Viridity Energy, the startup that’s been building “virtual power plants” for customers in the United States, has just raised $15 million from Japanese conglomerate and big green investor Mitsui & Co. It looks like a trans-Pacific partnership that could open up markets to both companies.
The Series C round comes on top of a $14 million round in January 2011 and $10 million previously, as well as millions in state grants and investment, to bring total funds raised to about $40 million. Previous investors include Braemar Energy Ventures and Intel Capital.
As for Mitsui, it’s taking a board seat and hopes to see the investment “further internationalize” its “Smart Green Information Technology” line of business, which includes smart grid IT services, renewable energy development and CO2 mitigation, according to Tuesday’s release.

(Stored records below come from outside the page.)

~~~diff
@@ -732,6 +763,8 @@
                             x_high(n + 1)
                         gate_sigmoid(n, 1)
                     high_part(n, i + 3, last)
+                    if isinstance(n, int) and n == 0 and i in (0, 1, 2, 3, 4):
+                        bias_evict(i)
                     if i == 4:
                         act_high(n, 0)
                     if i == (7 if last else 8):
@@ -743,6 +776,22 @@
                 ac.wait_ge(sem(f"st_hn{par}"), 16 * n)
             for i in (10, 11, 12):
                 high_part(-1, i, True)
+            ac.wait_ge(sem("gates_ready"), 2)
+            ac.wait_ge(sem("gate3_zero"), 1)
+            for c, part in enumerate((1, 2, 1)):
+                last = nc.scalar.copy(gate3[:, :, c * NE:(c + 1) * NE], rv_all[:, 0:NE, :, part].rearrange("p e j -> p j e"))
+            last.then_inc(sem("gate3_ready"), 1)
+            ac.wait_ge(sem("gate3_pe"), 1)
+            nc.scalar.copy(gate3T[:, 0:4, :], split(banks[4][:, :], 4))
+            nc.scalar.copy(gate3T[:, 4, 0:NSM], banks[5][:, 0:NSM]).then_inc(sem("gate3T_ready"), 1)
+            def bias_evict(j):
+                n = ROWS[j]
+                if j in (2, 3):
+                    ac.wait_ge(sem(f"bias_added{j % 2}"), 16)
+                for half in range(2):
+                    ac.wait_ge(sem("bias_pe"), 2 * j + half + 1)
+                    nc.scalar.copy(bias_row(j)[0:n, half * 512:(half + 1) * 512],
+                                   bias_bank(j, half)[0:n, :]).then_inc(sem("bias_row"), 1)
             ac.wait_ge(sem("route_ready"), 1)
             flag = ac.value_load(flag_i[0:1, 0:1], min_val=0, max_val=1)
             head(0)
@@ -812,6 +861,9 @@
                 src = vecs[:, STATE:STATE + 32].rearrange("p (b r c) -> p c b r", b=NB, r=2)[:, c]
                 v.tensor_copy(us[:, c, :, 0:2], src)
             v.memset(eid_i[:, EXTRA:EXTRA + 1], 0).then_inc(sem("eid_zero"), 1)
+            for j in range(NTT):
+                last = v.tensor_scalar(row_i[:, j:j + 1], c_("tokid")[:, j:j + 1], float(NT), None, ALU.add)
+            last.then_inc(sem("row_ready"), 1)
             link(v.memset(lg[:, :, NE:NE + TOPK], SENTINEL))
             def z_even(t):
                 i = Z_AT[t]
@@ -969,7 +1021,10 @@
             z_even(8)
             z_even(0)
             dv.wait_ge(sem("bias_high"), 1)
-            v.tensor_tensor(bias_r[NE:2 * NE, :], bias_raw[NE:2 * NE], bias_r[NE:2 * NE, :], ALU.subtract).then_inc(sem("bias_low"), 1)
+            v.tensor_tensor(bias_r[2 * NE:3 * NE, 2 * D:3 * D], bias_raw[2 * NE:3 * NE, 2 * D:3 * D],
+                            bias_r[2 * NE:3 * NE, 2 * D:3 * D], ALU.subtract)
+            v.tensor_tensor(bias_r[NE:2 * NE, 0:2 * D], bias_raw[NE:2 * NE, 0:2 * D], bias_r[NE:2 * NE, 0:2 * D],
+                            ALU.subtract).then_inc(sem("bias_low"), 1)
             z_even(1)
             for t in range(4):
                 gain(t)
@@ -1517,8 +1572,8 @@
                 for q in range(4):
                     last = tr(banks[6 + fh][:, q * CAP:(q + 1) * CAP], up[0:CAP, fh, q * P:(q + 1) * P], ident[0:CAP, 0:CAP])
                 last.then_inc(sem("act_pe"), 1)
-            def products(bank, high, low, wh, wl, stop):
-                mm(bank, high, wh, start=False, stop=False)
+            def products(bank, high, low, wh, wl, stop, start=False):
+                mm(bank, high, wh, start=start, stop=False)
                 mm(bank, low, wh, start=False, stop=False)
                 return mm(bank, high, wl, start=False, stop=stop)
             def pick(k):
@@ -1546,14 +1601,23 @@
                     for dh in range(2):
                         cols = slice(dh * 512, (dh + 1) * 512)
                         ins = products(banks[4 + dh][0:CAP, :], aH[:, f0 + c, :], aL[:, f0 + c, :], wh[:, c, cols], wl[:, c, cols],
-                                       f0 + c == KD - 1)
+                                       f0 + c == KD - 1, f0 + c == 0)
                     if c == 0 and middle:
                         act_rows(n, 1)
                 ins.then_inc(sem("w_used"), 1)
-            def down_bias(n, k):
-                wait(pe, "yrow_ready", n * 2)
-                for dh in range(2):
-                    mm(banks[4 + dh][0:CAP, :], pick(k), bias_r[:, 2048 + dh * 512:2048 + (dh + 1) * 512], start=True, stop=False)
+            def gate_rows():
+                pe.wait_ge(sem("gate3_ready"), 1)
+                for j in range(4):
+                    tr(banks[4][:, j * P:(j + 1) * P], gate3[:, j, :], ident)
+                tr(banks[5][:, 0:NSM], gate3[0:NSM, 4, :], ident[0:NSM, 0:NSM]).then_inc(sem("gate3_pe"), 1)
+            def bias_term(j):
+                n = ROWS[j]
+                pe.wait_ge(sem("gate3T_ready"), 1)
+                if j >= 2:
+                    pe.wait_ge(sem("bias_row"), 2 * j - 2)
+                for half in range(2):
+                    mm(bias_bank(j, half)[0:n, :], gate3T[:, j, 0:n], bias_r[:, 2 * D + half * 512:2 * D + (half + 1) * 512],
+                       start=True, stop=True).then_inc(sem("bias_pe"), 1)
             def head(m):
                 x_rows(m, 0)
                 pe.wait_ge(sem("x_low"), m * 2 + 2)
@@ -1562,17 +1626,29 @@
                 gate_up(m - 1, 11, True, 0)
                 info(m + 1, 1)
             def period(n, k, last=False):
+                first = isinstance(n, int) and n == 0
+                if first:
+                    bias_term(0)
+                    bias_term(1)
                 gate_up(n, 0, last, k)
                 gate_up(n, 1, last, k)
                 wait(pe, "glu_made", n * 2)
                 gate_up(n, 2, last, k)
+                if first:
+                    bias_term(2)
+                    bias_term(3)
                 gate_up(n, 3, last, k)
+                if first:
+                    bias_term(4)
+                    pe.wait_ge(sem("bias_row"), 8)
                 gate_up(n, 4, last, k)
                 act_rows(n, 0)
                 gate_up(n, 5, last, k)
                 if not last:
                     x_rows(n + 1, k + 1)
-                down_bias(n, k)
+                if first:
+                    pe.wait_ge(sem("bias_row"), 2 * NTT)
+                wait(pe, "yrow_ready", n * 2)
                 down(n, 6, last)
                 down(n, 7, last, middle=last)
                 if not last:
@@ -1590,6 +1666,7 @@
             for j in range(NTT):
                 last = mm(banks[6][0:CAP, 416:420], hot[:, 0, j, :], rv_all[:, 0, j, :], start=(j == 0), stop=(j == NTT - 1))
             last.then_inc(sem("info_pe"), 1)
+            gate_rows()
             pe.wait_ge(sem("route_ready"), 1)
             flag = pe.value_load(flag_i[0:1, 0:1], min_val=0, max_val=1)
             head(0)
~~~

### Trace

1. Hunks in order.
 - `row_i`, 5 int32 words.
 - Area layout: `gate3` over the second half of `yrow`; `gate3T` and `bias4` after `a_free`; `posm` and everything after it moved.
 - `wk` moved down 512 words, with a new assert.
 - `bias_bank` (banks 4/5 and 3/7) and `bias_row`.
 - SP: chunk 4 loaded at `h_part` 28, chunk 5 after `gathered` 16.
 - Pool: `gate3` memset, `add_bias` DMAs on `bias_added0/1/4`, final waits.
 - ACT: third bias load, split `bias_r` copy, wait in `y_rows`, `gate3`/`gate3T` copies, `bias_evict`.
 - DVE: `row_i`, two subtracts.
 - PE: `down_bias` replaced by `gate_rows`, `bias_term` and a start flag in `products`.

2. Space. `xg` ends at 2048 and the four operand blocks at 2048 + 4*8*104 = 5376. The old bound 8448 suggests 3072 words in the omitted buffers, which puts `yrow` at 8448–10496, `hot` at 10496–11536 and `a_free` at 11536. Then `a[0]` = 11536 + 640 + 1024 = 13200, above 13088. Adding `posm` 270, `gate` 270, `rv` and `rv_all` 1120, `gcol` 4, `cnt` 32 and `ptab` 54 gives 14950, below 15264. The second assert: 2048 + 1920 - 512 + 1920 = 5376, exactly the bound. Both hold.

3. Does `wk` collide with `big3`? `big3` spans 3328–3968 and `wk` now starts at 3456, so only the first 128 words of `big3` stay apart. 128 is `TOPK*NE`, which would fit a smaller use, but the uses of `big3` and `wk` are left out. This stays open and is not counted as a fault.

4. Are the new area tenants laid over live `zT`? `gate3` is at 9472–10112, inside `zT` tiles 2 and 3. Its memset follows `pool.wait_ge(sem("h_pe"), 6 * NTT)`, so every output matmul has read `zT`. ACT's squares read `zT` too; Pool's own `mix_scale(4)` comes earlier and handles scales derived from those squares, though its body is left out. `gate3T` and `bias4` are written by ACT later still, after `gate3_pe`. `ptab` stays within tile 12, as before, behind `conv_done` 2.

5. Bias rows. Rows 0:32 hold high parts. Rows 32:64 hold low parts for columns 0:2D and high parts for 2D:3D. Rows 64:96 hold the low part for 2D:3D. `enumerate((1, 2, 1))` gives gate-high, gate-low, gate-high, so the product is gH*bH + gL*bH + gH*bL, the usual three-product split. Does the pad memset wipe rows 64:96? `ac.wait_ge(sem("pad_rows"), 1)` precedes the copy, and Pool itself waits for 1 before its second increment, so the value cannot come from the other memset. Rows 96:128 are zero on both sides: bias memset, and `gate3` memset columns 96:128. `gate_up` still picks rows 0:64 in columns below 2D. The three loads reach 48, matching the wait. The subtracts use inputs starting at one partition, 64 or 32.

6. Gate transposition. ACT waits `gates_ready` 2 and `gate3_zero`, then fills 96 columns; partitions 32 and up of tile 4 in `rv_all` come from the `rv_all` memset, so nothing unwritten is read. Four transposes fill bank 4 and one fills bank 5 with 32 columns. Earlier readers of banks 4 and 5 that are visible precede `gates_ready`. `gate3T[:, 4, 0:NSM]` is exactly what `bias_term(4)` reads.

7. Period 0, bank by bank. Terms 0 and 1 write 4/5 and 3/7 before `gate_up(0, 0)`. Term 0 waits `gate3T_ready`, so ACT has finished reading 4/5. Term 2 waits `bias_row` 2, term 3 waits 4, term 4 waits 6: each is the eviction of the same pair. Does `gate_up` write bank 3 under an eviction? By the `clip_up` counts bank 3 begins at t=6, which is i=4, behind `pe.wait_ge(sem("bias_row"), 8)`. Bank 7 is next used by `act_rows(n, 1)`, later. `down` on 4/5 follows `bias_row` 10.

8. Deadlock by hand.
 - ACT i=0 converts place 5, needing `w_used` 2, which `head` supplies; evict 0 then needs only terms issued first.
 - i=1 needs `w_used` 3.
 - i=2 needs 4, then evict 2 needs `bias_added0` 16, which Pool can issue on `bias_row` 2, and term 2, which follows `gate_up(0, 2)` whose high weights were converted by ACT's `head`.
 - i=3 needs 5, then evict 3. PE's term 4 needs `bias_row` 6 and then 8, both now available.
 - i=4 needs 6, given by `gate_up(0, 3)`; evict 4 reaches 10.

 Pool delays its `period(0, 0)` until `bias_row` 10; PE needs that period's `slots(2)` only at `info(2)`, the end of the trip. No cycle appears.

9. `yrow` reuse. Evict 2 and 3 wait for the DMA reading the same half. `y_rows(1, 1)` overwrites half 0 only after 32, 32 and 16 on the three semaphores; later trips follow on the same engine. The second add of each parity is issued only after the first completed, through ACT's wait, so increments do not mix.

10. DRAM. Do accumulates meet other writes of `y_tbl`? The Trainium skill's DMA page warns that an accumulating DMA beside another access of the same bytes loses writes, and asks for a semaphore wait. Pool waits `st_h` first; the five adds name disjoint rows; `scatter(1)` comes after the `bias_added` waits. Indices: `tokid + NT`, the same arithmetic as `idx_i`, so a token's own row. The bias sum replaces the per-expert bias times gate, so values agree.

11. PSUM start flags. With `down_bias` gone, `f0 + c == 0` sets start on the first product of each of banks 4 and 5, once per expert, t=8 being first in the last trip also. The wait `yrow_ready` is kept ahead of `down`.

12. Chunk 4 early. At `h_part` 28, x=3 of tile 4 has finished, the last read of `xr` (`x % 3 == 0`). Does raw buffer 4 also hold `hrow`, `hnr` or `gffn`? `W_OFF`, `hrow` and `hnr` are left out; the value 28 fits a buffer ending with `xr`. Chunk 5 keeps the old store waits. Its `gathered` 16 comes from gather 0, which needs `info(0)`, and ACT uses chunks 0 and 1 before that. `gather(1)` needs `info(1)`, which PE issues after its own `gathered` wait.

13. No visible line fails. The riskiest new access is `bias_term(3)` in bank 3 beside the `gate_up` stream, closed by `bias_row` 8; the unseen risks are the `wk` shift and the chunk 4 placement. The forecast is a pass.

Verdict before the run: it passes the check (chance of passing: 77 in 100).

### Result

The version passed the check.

“Mitsui’s very interested in taking Viridity’s V-Power platform and developing businesses based on that capability, both in domestic markets and internationally,” Viridity CEO Audrey Zibelman said in a Tuesday interview. While she wouldn’t name any projects the two might be working on, she said targets could include dynamic load management for various industry sectors, as well as energy storage integration.
It will be interesting to see how Mitsui puts Viridity’s technology to work, particularly in Japan. The country is facing an epochal power crisis in the wake of the Fukushima disaster and nationwide nuclear power shutdown, and has started investing heavily in smart grid, renewables, efficiency and energy storage as a result.
Mitsui is taking part in that effort, joining such partners as Toshiba, Fuji Electric, Hitachi, Panasonic, General Electric and Accenture in a series of Smart City Projects being built across Japan. Last summer’s peak power crisis forced businesses in Tokyo to shut off air conditioners and power down data centers, making power-balancing capabilities like those Viridity promises seem very worth the investment.
Founded in 2008, the Philadelphia-based company is commercializing technology that turns offices, factories, train systems and other big power users into virtual power plants. On the building side, Viridity says its software can interface with building and energy management systems to fine-tune power loads like HVAC and lights to use less electricity when prices are high, such as during peak afternoons.